> [ACTIVITY]: Where does the word "when" appear in the data? Copy every line that holds it.

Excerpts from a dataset
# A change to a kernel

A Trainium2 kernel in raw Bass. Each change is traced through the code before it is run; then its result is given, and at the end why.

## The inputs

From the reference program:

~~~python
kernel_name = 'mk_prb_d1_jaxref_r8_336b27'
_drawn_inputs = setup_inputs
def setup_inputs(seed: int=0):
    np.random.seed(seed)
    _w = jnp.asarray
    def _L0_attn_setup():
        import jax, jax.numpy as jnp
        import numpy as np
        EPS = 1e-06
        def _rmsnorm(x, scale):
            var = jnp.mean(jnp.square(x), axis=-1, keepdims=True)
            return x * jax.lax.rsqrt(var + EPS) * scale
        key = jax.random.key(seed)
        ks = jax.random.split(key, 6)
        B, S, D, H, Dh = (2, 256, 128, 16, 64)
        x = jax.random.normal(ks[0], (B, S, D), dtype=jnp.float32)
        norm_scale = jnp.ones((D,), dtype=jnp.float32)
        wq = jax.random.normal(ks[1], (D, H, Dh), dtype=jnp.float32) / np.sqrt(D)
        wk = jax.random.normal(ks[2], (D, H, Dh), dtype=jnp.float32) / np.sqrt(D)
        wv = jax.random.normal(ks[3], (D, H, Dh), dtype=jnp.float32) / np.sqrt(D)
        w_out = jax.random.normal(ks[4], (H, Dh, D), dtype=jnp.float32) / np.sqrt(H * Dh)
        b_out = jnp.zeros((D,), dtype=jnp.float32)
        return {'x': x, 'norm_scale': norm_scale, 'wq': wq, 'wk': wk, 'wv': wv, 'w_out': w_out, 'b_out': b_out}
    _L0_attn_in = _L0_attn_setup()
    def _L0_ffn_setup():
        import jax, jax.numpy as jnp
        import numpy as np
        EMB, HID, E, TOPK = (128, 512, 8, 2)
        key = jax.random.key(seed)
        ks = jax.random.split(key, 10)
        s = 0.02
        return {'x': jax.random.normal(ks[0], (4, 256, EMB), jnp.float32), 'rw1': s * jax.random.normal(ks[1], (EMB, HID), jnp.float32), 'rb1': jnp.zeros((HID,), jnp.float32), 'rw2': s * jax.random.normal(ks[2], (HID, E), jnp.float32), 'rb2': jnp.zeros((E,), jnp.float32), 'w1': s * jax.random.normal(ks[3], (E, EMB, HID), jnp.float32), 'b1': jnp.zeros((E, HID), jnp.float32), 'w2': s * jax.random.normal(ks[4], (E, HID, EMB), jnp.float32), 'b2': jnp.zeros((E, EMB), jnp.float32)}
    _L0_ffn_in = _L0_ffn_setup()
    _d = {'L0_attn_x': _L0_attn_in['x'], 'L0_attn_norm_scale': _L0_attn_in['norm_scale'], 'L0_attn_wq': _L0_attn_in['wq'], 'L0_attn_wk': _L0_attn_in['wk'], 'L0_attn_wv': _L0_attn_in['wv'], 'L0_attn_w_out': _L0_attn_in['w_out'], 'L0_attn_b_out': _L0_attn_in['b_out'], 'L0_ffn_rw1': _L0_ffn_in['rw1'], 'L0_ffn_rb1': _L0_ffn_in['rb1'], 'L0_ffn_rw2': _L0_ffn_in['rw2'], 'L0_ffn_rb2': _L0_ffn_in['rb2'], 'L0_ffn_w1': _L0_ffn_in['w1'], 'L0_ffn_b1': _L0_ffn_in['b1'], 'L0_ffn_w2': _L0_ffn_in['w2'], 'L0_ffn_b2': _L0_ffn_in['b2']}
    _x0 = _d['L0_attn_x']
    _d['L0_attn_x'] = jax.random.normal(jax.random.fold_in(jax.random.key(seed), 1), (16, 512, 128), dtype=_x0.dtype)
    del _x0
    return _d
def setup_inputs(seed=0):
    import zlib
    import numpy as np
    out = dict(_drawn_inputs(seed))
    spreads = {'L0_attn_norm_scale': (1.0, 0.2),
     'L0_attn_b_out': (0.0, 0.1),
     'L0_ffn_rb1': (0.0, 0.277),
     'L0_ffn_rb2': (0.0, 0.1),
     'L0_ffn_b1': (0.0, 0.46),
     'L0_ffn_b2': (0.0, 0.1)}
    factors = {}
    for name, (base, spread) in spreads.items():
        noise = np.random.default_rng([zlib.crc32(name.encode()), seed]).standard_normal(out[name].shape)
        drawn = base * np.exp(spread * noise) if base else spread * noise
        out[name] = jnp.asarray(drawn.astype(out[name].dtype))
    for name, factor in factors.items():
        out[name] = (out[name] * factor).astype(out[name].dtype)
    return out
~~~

---

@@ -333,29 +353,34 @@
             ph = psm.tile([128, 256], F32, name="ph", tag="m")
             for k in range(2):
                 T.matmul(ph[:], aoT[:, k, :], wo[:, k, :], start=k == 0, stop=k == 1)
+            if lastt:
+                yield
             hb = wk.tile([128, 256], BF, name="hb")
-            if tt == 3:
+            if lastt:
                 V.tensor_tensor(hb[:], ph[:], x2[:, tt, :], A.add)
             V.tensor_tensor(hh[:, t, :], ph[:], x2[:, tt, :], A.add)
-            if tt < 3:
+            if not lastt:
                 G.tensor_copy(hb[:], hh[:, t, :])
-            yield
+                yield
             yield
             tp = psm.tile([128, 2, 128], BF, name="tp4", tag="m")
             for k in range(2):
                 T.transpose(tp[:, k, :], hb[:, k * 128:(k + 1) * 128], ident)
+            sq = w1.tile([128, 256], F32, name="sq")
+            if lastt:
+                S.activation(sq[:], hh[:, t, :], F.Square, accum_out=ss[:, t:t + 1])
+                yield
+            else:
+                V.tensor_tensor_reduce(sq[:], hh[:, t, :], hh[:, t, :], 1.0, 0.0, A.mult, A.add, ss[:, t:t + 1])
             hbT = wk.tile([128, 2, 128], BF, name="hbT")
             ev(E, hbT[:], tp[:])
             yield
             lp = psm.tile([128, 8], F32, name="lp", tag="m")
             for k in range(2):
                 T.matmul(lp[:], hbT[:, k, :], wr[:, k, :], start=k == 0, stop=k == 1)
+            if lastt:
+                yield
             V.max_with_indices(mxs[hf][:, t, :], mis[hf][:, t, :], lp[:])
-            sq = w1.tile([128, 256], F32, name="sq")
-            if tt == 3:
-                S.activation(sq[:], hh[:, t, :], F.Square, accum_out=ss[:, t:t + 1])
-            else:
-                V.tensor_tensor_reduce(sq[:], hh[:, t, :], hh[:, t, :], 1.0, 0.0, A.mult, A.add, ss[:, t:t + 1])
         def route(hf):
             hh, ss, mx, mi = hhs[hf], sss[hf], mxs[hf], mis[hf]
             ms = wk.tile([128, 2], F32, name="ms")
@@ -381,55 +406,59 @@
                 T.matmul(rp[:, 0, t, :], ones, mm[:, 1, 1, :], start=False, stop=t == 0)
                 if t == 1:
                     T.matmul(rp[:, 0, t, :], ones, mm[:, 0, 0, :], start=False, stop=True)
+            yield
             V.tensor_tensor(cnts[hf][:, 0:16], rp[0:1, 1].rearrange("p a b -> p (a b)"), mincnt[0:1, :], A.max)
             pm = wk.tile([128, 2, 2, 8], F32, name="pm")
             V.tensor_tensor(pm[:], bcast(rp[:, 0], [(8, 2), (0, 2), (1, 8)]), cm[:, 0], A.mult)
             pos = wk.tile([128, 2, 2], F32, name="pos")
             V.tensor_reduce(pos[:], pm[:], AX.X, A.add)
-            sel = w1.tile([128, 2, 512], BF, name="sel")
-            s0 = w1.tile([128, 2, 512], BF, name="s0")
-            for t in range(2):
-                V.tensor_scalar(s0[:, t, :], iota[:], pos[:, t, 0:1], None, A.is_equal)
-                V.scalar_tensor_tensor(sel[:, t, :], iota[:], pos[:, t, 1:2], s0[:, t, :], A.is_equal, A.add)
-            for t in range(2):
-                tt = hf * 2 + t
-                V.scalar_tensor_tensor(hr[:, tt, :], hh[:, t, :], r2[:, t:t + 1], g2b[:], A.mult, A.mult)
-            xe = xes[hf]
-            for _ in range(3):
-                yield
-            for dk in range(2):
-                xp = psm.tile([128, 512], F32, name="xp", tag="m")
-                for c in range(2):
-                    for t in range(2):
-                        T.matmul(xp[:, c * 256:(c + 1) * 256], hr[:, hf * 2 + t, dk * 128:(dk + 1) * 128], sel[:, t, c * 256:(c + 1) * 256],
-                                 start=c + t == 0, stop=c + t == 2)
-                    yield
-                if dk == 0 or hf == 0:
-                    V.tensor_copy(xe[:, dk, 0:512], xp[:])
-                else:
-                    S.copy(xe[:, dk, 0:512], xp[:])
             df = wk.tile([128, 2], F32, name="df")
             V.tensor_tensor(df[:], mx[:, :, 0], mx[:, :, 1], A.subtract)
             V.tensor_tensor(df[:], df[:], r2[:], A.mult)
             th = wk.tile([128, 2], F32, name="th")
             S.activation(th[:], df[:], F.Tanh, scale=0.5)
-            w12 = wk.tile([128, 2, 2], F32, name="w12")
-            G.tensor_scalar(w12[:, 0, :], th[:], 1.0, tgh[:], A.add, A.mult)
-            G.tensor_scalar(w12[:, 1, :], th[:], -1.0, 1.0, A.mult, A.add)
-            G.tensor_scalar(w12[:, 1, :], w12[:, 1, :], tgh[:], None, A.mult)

...

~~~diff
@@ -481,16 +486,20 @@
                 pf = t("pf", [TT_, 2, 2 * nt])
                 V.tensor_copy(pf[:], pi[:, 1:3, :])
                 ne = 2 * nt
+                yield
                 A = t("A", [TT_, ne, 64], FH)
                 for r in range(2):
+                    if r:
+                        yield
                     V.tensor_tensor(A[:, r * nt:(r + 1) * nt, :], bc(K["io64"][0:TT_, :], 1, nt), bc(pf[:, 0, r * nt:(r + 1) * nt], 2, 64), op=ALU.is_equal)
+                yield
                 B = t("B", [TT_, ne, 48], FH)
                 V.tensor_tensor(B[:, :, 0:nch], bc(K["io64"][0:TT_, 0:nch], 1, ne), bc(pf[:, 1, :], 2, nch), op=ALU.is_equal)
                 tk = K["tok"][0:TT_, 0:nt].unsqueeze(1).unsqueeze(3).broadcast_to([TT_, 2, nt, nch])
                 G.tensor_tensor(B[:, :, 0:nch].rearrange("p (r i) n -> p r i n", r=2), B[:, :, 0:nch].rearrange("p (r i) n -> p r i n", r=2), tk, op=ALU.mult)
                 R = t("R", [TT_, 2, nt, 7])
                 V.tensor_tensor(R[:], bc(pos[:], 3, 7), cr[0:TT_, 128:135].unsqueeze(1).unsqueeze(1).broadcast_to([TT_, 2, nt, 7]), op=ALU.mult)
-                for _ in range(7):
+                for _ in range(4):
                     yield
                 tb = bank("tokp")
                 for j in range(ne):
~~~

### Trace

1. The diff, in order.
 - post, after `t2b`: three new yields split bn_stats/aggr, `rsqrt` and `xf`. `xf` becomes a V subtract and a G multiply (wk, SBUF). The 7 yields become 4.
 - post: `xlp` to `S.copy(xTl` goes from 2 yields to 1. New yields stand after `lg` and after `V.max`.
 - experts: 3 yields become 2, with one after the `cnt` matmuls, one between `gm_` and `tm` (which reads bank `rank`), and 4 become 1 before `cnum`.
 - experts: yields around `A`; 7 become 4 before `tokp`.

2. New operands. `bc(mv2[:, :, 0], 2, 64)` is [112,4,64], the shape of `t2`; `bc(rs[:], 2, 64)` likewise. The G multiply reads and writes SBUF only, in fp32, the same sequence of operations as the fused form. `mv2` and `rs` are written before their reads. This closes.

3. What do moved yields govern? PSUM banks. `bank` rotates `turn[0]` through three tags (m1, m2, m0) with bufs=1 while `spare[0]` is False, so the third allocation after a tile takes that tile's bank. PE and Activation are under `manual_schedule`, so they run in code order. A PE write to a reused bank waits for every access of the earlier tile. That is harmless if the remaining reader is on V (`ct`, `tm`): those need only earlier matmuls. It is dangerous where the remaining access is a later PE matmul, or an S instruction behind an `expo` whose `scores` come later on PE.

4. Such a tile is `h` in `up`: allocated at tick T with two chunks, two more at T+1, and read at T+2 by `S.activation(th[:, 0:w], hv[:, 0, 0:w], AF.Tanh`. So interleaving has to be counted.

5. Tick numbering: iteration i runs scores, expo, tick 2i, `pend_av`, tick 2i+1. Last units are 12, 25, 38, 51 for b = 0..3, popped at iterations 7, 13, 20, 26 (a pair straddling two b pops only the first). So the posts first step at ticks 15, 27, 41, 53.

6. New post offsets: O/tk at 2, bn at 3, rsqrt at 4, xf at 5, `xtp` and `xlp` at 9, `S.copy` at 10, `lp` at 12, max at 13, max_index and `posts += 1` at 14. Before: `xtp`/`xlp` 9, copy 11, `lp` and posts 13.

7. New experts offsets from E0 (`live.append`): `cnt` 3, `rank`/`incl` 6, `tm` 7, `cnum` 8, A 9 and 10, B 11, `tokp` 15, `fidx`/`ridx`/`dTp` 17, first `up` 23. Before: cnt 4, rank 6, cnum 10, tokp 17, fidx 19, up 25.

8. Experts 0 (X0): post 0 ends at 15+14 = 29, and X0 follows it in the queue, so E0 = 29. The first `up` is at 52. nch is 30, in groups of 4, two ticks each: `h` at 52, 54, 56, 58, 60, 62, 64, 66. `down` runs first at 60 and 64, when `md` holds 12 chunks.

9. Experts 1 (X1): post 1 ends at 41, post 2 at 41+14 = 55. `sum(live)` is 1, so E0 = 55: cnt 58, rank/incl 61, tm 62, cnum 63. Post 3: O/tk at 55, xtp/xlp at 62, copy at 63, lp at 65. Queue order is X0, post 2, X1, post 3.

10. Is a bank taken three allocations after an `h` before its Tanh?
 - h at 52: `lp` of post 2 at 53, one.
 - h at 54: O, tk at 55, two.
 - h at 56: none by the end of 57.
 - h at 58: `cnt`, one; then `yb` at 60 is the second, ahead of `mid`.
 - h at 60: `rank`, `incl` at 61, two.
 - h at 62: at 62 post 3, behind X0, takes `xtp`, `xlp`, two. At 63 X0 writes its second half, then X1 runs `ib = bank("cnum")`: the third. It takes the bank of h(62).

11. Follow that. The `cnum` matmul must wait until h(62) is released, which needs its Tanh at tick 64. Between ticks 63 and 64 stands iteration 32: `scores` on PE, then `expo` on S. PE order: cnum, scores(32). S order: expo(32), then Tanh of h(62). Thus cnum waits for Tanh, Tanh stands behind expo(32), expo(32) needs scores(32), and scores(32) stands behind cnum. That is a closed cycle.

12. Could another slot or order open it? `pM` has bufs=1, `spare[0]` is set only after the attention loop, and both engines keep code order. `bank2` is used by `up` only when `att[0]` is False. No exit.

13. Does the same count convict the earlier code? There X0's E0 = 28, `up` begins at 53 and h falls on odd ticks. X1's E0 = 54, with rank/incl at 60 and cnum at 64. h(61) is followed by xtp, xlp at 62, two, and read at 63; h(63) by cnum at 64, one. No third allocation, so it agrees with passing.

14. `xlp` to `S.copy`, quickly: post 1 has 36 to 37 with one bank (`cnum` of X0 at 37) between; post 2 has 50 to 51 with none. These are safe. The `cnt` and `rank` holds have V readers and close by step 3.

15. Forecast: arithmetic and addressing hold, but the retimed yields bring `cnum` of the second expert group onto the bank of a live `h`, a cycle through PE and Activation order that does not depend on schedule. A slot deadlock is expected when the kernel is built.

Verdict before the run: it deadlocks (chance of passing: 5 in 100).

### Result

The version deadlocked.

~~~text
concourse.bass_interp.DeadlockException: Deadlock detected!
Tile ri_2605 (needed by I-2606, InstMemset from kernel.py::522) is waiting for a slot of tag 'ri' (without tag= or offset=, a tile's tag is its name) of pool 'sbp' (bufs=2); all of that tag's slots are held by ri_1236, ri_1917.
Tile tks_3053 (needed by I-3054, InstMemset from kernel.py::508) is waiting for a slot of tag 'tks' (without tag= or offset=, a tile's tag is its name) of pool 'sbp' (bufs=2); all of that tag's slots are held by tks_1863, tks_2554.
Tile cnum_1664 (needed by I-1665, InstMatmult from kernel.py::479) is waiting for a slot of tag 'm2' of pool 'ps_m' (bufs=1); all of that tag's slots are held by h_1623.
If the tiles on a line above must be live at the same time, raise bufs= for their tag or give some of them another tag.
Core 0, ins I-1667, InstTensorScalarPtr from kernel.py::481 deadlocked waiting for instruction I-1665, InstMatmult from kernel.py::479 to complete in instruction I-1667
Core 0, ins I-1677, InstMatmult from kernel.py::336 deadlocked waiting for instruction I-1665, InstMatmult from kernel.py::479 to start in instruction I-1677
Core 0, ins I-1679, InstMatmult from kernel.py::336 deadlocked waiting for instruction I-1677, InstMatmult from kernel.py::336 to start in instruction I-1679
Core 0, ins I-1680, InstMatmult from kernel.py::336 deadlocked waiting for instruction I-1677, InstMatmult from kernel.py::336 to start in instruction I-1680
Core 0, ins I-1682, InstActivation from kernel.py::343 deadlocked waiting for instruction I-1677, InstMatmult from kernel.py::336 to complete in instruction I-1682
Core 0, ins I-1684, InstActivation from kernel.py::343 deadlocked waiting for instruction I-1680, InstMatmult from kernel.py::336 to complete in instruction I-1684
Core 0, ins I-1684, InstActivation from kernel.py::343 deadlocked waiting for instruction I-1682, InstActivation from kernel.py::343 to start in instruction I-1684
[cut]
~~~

> [TASK OUTPUT]:
8. Experts 0 (X0): post 0 ends at 15+14 = 29, and X0 follows it in the queue, so E0 = 29. The first `up` is at 52. nch is 30, in groups of 4, two ticks each: `h` at 52, 54, 56, 58, 60, 62, 64, 66. `down` runs first at 60 and 64, when `md` holds 12 chunks.
12. Could another slot or order open it? `pM` has bufs=1, `spare[0]` is set only after the attention loop, and both engines keep code order. `bank2` is used by `up` only when `att[0]` is False. No exit.
15. Forecast: arithmetic and addressing hold, but the retimed yields bring `cnum` of the second expert group onto the bank of a live `h`, a cycle through PE and Activation order that does not depend on schedule. A slot deadlock is expected when the kernel is built.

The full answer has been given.